For the nonparametric estimation approach in computing VaR and CVaR, without a distribution to help determine future returns, we can assume that the past information will exactly replicate the future, simulation data for study. The strengths of the method are: (1) No forced assumption of a normal distribution has been made in the risk assessment; hence, all historical data have been completely integrated. (2) There was no need for a variance/covariance matrix to be used in order to compute the portfolio standard deviation. Consequently, the accuracy of this historical VaR estimate is only as good as the number of data points that are available to measure and the amount of time that has passed since the data were collected. It may turn out to be time-consuming or even impossible. However, in theory, if we had enough data to fully depict all of the crises events and changing business cycles that happened, this method would be preferable to the parametric method. The performance of the portfolio and the number of portfolios at risk would be known at any given time. However, even if we had historical data, there is no guarantee that it will ever completely duplicate itself historically if there is no known distribution.

For the parametric method in calculating VaR and CVaR, we used the AL model for currency exchange rates, because the AL model is simple to calculate, asymmetric, and captures the leptocurticity of the empirical data quite well. The disadvantage of parametric methods is that they are ineffective when the portfolio has discontinuous payoffs. Therefore, which methods we should choose, nonparametric estimation or parametric method with the Asymmetric Laplace model, to calculate VaR and CVaR still depends on different situations.

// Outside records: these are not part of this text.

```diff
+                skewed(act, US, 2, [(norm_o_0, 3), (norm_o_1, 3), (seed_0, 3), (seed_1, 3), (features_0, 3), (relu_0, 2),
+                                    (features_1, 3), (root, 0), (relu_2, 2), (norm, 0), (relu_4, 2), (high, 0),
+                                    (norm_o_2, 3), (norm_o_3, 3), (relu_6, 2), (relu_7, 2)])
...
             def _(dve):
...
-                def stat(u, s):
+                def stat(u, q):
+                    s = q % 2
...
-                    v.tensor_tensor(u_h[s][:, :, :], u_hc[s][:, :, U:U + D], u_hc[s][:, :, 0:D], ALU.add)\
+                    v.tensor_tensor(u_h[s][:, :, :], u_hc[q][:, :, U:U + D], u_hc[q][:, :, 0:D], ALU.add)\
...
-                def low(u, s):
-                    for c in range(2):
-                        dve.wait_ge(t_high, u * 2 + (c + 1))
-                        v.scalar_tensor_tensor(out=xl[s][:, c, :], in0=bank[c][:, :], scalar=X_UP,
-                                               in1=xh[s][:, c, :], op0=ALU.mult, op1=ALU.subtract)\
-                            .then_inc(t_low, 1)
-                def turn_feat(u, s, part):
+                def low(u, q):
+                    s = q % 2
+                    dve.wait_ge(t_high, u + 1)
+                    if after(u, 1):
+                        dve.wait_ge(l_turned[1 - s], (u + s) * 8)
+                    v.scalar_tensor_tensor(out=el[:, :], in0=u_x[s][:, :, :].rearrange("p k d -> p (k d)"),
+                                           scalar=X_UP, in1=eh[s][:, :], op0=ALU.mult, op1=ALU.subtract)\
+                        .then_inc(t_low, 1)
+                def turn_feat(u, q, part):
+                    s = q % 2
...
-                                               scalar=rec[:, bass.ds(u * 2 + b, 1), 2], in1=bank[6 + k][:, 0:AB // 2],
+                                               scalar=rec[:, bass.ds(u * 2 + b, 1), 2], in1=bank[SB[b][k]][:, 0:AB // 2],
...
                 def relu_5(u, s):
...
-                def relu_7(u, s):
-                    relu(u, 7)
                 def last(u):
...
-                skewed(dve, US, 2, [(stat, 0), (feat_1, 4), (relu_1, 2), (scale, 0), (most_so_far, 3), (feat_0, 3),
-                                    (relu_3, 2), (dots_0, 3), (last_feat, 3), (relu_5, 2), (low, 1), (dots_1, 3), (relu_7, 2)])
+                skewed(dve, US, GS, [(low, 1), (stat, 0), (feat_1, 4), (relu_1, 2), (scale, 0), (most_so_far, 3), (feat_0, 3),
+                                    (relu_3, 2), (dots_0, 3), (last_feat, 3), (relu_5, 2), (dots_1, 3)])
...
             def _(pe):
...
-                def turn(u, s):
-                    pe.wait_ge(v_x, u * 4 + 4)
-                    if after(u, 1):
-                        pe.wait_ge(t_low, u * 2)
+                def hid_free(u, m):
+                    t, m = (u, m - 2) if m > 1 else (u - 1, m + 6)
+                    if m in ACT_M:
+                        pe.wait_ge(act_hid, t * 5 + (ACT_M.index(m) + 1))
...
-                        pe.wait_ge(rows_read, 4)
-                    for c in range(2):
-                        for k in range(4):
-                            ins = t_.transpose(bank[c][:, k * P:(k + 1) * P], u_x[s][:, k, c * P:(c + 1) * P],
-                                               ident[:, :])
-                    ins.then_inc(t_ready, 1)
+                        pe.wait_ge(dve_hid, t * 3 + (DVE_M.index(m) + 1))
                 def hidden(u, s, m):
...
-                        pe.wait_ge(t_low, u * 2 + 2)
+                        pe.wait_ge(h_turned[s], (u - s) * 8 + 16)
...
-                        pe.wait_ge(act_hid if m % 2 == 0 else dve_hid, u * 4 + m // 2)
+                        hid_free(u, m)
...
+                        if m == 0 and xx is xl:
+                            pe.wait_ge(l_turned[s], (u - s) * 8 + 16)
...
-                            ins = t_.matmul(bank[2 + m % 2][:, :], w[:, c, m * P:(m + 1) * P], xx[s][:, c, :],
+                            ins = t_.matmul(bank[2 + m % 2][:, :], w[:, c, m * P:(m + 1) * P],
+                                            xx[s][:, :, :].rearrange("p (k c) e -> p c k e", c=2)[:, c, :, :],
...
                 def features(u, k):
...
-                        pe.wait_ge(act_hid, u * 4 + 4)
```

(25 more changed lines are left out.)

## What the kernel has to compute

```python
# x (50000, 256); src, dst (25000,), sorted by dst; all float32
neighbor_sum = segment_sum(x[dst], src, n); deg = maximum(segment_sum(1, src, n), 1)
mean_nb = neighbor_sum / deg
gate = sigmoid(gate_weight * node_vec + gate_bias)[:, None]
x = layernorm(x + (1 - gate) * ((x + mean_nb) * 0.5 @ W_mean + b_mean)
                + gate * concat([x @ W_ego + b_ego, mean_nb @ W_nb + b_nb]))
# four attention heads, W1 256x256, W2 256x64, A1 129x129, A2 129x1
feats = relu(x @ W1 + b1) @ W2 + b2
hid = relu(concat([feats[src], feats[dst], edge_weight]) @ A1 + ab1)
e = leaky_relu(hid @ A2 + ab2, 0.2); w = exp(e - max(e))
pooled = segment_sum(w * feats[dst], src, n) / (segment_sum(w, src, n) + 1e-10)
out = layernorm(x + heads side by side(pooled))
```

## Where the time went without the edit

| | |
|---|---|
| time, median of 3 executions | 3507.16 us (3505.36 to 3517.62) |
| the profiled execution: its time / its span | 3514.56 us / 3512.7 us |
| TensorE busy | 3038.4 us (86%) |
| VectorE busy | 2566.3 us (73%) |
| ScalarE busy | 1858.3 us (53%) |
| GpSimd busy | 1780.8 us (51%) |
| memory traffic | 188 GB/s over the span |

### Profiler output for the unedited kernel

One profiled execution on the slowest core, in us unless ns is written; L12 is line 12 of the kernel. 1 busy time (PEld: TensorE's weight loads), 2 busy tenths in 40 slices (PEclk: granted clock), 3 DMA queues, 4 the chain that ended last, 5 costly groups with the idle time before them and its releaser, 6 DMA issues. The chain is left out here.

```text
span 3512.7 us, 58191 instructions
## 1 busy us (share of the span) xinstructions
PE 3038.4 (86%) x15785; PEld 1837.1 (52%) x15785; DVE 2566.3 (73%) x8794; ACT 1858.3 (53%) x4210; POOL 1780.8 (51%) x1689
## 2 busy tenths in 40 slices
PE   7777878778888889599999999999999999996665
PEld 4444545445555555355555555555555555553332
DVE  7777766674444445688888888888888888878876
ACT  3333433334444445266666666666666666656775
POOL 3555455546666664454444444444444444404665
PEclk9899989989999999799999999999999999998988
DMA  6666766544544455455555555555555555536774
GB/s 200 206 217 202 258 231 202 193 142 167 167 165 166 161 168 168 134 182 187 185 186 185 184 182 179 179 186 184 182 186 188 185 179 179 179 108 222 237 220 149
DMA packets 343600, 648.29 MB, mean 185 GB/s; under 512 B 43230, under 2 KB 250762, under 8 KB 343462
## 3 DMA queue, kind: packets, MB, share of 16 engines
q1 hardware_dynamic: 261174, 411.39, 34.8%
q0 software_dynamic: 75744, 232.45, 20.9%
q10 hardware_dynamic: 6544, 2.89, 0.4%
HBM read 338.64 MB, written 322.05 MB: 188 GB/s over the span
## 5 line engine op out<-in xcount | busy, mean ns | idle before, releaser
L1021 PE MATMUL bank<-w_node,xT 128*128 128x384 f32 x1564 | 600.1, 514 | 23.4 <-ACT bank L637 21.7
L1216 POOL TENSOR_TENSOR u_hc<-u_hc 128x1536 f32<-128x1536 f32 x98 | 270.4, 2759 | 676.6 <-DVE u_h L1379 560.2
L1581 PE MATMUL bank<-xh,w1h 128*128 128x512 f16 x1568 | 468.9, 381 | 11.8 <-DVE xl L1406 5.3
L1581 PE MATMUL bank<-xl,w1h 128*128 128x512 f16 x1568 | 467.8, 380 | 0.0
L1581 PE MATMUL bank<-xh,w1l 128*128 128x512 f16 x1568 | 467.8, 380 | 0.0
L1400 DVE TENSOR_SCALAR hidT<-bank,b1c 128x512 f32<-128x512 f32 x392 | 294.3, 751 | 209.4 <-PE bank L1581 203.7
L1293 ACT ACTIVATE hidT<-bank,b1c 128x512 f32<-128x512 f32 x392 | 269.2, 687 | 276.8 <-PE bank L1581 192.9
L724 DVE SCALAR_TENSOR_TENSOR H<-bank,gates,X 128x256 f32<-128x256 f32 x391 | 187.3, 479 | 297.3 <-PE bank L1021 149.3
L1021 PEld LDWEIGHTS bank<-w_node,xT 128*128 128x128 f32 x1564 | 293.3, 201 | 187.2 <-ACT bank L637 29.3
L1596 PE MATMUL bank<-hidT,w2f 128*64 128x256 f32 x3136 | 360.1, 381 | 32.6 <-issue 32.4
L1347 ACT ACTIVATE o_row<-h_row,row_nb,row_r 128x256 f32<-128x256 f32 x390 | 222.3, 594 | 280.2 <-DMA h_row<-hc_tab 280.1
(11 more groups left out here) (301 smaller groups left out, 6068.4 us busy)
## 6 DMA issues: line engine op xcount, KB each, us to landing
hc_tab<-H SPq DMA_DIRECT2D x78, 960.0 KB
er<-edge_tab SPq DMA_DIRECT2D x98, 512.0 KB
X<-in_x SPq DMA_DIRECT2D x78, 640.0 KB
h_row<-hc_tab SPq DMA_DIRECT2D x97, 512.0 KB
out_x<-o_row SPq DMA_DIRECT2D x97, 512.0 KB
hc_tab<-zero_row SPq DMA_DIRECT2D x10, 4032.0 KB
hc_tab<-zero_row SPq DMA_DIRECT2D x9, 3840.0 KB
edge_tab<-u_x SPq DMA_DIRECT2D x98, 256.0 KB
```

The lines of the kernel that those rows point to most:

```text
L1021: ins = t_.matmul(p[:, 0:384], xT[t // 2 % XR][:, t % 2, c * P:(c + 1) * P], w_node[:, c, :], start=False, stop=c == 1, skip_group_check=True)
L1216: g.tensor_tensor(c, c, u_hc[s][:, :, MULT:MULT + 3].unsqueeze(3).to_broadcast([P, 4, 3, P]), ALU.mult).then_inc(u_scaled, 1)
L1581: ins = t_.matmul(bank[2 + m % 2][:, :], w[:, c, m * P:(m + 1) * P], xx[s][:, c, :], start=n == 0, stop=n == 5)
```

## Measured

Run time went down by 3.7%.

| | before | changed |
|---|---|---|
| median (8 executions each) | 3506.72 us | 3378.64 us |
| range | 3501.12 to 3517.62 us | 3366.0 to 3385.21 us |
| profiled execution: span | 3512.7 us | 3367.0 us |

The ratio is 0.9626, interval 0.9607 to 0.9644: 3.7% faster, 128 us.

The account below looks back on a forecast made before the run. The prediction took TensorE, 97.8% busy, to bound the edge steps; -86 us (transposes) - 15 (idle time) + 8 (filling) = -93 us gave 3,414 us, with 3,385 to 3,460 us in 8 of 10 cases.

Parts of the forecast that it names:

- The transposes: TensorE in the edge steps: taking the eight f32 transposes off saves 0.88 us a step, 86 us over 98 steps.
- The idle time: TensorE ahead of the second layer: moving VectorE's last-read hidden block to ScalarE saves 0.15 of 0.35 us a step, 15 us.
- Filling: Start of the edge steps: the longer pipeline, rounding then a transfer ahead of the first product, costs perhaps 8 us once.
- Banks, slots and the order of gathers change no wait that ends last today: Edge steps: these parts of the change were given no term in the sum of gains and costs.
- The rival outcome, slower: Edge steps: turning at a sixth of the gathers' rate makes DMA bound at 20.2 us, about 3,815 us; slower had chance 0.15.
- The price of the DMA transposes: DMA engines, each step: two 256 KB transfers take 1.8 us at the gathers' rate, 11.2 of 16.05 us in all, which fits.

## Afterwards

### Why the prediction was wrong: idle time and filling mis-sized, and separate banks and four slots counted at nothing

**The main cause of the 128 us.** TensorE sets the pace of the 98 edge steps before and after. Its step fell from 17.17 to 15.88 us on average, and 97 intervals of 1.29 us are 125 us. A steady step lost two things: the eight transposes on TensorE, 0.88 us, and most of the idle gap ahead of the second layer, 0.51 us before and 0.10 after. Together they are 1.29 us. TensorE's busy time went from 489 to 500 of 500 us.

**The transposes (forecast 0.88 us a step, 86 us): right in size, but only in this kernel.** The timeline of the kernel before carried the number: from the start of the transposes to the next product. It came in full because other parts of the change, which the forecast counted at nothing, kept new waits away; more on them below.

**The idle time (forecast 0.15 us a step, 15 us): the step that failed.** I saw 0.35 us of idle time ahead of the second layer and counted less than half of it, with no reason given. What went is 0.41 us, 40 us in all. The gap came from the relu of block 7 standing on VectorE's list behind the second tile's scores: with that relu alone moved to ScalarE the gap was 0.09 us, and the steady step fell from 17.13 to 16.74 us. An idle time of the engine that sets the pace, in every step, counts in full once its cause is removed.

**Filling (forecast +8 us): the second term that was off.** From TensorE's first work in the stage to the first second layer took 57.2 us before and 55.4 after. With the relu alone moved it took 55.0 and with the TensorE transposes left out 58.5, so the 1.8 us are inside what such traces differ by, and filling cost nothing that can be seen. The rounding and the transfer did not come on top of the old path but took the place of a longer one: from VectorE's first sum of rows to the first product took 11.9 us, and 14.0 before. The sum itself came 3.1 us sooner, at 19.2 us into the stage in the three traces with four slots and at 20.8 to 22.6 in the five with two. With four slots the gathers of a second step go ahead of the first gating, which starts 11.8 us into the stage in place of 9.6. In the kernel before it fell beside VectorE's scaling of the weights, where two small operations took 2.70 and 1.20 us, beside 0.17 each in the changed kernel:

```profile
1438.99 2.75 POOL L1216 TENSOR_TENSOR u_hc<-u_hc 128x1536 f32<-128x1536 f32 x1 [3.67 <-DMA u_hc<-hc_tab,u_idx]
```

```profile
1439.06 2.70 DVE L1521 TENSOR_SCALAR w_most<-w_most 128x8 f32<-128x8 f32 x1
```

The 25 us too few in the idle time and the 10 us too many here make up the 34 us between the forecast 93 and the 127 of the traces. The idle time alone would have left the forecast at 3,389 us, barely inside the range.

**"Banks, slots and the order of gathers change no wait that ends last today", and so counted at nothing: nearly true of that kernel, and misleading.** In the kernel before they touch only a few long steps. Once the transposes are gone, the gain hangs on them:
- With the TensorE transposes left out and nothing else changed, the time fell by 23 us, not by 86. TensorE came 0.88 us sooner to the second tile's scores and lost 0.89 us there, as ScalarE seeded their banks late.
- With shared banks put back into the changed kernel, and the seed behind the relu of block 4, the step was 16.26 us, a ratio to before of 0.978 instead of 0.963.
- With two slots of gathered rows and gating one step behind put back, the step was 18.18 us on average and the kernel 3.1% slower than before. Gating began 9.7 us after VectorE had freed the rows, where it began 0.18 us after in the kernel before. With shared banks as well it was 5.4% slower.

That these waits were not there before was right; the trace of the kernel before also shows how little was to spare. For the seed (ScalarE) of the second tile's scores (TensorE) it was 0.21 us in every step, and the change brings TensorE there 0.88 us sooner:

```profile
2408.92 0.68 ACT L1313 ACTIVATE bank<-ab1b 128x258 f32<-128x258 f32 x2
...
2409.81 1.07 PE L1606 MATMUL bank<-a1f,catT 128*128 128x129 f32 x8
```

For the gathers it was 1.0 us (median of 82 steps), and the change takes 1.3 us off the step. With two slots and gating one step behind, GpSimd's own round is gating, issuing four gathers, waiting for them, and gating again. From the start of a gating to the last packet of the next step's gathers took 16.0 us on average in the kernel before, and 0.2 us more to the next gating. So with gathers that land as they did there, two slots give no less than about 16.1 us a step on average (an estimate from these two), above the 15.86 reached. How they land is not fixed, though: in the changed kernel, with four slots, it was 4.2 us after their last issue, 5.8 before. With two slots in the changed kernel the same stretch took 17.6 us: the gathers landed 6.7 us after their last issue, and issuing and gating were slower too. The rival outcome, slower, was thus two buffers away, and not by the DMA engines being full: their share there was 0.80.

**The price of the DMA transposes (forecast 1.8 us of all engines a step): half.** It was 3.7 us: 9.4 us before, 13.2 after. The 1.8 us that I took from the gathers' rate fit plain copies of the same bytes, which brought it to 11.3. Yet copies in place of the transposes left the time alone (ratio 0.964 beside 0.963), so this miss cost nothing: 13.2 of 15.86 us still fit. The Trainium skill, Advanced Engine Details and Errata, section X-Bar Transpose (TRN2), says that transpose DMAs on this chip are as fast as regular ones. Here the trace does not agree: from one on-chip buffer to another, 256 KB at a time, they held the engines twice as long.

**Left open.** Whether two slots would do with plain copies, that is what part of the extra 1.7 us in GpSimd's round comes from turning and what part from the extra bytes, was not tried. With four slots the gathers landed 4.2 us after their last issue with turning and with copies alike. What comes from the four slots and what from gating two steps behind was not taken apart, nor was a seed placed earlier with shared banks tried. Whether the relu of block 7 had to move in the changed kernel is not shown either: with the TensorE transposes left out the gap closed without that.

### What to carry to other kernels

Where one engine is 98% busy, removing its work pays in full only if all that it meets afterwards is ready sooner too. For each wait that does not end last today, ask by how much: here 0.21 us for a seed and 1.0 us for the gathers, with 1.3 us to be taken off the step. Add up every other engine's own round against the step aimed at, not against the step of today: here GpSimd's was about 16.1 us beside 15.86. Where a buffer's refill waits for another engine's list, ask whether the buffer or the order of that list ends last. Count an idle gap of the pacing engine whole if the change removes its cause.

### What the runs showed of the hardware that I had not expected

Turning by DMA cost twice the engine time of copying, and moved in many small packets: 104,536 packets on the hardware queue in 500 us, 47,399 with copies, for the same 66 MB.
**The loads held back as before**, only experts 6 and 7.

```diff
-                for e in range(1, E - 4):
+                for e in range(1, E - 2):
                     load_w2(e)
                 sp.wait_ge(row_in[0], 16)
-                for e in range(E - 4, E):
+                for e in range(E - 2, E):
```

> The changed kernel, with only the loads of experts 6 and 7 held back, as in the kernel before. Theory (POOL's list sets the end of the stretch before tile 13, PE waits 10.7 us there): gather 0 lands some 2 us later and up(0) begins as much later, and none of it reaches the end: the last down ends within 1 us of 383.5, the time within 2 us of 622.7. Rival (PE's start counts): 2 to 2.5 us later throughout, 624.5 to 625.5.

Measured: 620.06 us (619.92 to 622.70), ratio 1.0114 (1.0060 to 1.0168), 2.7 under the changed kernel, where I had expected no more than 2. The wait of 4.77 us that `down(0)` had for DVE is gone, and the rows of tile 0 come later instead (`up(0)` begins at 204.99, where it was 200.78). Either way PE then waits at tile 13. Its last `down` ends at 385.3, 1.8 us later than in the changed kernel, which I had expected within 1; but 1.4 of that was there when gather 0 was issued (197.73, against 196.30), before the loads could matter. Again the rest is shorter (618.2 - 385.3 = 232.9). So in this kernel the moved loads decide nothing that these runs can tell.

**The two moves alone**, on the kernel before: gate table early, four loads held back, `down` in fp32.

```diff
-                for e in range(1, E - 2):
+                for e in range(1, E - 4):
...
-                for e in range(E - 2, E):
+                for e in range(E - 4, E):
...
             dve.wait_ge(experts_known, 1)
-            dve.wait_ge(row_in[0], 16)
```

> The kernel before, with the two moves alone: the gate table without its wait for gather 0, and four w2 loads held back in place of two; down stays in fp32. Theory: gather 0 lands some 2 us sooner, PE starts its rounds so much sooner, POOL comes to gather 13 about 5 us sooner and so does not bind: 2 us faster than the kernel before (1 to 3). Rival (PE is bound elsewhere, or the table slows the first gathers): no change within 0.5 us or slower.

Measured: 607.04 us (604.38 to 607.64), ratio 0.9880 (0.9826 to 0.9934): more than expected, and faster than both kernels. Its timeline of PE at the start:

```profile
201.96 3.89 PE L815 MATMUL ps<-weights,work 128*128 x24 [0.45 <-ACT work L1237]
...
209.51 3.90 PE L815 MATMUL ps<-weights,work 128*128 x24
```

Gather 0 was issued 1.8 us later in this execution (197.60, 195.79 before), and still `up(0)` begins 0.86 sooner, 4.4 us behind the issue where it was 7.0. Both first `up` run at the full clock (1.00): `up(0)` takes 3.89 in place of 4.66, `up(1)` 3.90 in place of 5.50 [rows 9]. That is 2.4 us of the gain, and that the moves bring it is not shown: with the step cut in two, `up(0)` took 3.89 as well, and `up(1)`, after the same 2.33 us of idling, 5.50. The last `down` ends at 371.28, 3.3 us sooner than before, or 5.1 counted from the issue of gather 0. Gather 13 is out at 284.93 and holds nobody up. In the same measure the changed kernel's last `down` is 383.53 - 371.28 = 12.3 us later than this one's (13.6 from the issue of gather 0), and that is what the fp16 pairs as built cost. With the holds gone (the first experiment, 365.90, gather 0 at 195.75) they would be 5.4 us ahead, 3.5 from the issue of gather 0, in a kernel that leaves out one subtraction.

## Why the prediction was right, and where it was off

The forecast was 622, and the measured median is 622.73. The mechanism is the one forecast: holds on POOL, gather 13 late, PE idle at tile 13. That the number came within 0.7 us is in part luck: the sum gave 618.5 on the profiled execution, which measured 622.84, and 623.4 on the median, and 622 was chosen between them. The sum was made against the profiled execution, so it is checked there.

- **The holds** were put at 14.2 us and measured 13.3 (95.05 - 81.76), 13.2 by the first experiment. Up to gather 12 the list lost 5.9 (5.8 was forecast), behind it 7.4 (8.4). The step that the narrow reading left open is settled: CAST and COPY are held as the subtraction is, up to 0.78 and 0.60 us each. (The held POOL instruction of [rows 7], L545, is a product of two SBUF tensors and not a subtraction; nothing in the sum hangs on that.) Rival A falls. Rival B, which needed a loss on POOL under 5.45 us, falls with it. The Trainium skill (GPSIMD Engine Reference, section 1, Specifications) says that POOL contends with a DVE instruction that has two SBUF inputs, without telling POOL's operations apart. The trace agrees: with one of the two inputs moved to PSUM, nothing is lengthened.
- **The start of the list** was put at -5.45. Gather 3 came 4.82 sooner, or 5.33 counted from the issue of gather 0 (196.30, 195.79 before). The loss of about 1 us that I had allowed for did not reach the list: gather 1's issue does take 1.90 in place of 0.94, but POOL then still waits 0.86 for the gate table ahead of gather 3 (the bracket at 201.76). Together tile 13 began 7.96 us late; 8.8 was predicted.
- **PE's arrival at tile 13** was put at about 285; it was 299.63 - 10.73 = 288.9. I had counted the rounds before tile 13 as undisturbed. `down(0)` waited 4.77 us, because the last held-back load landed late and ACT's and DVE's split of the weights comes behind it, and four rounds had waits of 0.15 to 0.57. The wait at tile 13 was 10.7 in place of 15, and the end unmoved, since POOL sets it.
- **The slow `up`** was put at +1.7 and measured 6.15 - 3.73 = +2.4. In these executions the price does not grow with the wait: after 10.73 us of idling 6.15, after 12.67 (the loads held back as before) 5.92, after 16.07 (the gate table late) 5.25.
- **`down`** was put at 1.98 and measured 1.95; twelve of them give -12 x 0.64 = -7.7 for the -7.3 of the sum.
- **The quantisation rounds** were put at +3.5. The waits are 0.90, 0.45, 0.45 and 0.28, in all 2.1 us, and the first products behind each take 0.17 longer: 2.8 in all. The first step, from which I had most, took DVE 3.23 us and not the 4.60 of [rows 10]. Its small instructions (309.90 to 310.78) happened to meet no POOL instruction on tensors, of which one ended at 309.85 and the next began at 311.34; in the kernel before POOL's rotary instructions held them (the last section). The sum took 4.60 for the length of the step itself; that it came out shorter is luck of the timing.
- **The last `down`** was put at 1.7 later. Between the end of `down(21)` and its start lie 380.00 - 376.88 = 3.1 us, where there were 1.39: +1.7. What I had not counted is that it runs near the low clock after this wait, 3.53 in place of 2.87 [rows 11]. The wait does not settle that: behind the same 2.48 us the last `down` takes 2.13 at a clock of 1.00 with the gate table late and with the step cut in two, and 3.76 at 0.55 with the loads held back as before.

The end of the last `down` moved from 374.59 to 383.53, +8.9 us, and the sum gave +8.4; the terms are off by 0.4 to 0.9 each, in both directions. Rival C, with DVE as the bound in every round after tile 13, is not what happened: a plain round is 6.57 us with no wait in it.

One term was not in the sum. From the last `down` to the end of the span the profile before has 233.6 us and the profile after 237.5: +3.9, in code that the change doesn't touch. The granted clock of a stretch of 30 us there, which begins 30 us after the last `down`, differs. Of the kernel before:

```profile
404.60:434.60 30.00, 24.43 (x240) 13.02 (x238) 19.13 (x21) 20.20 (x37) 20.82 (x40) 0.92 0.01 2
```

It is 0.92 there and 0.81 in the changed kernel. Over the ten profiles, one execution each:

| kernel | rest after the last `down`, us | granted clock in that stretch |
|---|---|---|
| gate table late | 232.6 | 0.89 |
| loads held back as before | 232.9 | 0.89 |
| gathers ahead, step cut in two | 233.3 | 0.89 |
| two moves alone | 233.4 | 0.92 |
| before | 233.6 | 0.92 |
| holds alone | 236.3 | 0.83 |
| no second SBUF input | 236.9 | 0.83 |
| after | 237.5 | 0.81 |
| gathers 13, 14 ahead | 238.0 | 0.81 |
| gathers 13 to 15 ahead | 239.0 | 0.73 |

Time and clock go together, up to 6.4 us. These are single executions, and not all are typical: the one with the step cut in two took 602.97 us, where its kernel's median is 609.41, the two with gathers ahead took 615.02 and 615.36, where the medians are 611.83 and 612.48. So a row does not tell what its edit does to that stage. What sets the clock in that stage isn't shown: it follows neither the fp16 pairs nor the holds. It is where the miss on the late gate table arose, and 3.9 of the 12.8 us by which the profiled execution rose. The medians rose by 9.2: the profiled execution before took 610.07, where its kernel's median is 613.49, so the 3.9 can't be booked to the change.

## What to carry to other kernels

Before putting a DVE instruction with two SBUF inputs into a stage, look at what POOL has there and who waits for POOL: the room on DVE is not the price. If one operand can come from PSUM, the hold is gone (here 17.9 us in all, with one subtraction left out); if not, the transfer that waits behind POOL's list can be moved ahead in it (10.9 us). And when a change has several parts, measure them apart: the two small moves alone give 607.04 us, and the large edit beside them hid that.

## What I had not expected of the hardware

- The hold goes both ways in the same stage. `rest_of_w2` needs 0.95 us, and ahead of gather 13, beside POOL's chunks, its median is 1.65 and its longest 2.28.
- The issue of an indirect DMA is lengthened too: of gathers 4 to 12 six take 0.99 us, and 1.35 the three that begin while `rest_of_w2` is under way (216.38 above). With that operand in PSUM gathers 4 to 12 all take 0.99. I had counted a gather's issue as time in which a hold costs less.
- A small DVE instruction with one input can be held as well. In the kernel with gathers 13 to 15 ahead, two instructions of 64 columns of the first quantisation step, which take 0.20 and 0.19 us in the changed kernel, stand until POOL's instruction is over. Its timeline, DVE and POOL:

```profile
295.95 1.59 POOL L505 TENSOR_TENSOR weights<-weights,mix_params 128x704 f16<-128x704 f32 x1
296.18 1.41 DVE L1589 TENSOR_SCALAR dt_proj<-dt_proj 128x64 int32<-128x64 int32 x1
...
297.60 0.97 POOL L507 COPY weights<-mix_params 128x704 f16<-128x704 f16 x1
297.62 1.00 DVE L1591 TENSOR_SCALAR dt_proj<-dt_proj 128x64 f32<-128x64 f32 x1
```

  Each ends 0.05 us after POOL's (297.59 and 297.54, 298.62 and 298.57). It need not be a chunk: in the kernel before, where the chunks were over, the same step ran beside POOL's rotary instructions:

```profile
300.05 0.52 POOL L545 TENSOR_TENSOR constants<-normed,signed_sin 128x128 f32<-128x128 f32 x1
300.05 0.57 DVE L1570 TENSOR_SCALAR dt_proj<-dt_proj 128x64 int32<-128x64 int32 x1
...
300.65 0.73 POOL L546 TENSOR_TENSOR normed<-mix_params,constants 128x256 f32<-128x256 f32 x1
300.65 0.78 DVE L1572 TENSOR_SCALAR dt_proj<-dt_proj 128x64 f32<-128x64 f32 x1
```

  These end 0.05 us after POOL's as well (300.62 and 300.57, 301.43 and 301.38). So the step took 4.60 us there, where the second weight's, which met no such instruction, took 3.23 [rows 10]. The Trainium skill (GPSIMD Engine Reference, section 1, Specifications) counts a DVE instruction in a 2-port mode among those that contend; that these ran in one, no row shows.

Finally, the methodology could also be generalized to incorporate and test some situations, especially stock price, interest rates, and commodity prices. The AL distribution is useful in capturing the peakedness, leptokurticity, and skewness inherent in such data. The result of this study suggests that AL could be an effective model to apply financial data to help firms perform better.